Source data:
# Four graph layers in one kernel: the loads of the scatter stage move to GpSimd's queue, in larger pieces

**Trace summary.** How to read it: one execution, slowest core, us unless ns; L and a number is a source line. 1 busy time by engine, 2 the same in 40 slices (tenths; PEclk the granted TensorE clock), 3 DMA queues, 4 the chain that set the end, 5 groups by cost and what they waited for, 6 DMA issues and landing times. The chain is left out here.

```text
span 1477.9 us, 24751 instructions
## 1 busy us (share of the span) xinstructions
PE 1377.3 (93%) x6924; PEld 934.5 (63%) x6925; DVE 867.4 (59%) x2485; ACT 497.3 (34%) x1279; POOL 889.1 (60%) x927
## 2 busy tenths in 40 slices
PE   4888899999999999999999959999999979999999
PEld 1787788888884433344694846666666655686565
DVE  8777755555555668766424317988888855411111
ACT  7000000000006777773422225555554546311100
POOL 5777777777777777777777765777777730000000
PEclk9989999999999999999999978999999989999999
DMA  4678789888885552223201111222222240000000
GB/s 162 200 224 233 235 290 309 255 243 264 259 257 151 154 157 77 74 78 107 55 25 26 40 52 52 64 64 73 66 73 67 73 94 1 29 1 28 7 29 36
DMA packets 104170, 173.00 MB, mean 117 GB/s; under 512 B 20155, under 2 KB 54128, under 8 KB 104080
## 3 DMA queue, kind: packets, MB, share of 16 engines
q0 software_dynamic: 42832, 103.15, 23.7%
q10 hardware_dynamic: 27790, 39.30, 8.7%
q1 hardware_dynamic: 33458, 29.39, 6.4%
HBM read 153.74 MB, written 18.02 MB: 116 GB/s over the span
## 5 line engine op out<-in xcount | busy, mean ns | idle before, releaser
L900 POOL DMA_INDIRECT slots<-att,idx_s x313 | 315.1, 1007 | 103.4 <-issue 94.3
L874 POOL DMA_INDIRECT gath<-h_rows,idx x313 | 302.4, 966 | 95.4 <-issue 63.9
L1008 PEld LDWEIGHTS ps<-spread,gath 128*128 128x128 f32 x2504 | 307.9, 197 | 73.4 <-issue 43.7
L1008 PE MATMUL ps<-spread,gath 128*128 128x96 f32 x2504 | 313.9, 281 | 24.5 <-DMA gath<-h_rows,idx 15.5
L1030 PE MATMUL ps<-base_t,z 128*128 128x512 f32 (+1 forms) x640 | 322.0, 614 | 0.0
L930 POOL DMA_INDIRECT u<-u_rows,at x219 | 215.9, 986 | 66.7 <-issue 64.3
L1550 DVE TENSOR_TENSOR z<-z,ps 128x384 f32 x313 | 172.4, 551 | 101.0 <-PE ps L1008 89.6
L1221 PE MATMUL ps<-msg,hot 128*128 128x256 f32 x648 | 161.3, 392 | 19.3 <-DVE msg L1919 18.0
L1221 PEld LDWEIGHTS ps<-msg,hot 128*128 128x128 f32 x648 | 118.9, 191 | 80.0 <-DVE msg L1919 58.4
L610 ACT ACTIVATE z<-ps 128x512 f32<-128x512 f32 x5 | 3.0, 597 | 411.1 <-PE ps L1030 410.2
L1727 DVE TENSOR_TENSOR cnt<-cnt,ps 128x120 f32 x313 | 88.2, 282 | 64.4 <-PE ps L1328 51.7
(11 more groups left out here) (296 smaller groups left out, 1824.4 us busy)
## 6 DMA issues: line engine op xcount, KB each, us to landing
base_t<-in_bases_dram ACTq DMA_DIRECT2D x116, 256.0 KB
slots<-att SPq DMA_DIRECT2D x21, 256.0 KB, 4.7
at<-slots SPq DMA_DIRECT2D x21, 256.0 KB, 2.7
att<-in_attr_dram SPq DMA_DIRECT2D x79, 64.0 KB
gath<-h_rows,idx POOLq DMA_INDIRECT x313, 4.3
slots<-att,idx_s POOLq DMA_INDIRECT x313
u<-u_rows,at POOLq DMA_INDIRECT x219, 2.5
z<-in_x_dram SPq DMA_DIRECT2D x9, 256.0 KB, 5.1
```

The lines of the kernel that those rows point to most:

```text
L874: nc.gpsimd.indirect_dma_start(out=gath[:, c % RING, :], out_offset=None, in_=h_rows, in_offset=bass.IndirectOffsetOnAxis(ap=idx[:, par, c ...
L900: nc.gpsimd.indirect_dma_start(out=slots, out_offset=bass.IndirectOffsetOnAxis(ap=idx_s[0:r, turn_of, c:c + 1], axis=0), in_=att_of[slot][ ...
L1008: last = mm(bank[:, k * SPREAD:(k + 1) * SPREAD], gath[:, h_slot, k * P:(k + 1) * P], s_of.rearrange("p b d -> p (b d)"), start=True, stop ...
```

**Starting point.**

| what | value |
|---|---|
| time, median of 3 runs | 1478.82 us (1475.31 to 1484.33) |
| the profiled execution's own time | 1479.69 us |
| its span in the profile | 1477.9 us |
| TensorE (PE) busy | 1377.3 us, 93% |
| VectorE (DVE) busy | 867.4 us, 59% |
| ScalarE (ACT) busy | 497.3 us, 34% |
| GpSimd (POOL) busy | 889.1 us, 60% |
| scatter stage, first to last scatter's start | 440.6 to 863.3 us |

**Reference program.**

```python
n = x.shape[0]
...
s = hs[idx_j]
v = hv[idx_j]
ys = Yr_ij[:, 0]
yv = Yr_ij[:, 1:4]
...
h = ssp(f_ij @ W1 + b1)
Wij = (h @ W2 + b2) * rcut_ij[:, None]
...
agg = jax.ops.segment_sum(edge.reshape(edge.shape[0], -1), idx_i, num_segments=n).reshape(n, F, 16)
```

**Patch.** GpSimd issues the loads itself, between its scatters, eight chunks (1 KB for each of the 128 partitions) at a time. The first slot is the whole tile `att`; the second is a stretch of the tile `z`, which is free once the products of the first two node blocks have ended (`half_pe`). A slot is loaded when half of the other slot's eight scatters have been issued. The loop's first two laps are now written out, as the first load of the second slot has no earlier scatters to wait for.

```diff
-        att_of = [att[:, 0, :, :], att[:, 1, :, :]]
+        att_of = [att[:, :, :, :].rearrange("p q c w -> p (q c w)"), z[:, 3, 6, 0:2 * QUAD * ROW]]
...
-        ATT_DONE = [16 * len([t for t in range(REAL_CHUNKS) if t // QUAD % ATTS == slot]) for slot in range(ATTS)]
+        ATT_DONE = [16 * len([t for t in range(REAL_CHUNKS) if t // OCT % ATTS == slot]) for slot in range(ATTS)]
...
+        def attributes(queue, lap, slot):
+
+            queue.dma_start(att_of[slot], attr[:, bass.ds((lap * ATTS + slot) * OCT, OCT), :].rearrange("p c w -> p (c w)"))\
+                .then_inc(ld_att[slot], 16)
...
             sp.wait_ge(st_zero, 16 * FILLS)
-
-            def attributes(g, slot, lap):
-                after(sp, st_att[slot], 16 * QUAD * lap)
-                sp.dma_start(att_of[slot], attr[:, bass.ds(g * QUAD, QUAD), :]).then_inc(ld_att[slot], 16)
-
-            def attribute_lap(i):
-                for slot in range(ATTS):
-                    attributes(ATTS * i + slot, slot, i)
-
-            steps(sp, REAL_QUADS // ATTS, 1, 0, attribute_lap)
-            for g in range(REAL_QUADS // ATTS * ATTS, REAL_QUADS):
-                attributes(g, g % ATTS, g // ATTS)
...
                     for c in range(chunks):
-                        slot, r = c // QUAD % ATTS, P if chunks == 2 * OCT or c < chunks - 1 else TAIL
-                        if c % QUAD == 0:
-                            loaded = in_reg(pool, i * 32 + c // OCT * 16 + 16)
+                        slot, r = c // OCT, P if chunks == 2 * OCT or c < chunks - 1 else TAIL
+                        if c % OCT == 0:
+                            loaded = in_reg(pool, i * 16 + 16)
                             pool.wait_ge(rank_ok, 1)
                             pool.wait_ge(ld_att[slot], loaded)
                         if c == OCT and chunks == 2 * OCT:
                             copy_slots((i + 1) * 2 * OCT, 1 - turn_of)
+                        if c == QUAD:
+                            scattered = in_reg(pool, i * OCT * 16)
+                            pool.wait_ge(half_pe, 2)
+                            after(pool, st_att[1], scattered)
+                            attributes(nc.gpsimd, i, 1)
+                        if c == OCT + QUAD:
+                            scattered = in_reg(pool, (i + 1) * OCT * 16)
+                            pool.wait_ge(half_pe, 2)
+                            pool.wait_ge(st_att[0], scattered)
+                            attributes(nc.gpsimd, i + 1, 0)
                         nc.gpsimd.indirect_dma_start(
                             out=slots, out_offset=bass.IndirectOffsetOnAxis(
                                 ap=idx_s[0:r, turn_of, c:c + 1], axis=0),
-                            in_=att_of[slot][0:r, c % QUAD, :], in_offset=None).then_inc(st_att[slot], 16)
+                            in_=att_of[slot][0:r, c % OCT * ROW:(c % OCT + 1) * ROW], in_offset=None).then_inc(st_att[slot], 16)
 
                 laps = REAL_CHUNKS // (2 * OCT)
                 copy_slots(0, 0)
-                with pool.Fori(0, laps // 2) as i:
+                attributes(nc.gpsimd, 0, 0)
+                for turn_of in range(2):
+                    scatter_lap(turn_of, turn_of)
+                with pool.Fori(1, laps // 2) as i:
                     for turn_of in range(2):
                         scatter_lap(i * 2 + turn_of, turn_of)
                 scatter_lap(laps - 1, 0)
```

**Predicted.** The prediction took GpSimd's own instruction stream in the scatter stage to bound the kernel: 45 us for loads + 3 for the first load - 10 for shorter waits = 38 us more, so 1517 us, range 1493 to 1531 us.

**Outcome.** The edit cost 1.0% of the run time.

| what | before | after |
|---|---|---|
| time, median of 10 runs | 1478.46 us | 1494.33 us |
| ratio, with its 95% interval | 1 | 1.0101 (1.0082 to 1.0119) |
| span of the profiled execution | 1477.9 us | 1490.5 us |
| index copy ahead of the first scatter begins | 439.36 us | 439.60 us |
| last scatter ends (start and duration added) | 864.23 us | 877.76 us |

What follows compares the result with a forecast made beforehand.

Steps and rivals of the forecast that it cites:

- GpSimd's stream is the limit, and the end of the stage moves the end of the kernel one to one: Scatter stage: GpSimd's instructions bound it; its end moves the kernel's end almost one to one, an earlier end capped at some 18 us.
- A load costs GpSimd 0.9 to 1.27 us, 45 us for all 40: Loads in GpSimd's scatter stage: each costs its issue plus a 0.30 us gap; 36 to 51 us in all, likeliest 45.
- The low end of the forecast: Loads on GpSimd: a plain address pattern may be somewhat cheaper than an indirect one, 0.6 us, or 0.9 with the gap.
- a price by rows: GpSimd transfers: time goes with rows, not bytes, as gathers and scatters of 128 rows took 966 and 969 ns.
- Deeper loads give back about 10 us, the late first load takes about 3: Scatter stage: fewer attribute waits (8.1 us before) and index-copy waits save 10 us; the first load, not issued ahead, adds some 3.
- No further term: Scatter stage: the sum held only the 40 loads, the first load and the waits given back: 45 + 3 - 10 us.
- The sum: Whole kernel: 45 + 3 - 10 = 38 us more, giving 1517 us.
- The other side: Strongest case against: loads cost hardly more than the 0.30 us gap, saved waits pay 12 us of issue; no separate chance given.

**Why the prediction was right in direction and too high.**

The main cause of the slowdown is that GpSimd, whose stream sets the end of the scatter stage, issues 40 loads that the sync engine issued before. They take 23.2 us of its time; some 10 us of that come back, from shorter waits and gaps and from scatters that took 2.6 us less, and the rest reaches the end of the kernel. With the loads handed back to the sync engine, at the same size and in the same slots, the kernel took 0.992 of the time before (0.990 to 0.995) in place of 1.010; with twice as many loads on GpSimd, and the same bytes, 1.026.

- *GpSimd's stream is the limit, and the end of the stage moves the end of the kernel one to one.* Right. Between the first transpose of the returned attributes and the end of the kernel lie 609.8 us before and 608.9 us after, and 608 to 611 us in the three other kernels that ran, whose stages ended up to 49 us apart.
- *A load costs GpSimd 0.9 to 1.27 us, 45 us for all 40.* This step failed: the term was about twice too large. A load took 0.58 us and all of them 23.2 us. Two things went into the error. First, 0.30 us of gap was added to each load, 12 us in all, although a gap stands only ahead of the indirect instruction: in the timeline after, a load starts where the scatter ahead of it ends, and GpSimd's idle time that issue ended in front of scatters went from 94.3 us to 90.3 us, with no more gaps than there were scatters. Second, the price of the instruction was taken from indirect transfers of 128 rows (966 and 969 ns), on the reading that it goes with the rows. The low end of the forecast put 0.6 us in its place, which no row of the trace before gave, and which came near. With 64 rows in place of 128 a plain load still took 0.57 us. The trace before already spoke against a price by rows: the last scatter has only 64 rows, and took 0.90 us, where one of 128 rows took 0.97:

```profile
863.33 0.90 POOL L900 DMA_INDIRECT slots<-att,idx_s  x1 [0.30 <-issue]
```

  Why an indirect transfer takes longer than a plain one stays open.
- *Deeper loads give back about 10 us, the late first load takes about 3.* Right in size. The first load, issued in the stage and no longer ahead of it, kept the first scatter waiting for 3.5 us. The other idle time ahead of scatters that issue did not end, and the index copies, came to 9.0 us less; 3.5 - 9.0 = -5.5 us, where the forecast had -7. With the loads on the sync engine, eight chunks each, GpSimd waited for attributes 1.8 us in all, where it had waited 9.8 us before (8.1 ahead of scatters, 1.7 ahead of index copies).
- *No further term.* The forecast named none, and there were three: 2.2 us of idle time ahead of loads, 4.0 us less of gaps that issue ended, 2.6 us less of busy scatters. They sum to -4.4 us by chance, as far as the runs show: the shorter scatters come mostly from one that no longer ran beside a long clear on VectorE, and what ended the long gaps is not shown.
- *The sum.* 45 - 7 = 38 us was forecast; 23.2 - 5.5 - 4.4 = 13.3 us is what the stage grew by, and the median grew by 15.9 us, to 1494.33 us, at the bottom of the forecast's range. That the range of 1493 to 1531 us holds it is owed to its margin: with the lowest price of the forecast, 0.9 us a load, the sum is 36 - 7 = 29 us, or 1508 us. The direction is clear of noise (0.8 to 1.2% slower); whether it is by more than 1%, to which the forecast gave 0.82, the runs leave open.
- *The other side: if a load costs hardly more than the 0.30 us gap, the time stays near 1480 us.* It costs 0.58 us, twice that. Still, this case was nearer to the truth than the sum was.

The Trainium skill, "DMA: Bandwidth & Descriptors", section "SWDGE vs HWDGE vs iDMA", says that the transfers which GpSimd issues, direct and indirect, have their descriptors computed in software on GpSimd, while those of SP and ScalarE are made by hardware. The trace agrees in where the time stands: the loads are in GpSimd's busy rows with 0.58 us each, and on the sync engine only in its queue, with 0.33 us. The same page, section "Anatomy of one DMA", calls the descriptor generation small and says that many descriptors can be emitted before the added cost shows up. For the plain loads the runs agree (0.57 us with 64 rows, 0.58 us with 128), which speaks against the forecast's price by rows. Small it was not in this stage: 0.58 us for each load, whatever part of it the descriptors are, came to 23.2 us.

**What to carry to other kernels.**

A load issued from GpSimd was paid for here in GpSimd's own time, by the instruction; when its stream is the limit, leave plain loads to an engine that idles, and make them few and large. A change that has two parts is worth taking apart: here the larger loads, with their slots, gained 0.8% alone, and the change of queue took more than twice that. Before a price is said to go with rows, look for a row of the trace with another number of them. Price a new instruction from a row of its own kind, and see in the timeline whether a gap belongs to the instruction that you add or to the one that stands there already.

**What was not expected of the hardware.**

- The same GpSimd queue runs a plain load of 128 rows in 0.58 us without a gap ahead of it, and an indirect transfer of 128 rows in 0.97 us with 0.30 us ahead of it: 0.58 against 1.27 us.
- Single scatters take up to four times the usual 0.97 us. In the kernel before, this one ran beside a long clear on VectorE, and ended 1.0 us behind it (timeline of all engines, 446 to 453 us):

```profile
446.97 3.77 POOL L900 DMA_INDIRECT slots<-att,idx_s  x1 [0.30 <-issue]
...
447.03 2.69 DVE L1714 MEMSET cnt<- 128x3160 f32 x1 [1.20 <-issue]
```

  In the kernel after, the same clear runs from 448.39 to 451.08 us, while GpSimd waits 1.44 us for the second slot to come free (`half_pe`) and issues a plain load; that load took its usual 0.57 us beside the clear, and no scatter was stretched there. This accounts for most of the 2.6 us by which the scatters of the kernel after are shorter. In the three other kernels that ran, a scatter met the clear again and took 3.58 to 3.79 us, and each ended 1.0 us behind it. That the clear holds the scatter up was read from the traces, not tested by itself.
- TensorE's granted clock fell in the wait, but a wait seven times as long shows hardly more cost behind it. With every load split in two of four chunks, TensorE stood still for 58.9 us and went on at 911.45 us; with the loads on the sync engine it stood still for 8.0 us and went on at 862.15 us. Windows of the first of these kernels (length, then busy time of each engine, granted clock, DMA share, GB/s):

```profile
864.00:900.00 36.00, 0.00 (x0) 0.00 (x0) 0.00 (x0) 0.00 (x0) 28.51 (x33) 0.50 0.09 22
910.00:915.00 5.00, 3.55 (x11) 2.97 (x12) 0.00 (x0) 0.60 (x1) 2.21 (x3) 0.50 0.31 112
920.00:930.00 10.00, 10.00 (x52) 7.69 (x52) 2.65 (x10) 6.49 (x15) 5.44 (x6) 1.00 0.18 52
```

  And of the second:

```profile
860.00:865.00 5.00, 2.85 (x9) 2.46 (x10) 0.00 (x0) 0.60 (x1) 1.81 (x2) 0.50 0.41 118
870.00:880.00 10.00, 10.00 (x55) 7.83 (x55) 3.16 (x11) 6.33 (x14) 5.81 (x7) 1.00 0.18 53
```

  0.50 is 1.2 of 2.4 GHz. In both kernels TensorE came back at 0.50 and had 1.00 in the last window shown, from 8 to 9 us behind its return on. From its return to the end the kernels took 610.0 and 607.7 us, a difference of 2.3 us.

WHAT IS EXPECTED:
Filter the entries down to the lines with the word "xcount" in them.

RESPONSE BELOW:
## 5 line engine op out<-in xcount | busy, mean ns | idle before, releaser
## 6 DMA issues: line engine op xcount, KB each, us to landing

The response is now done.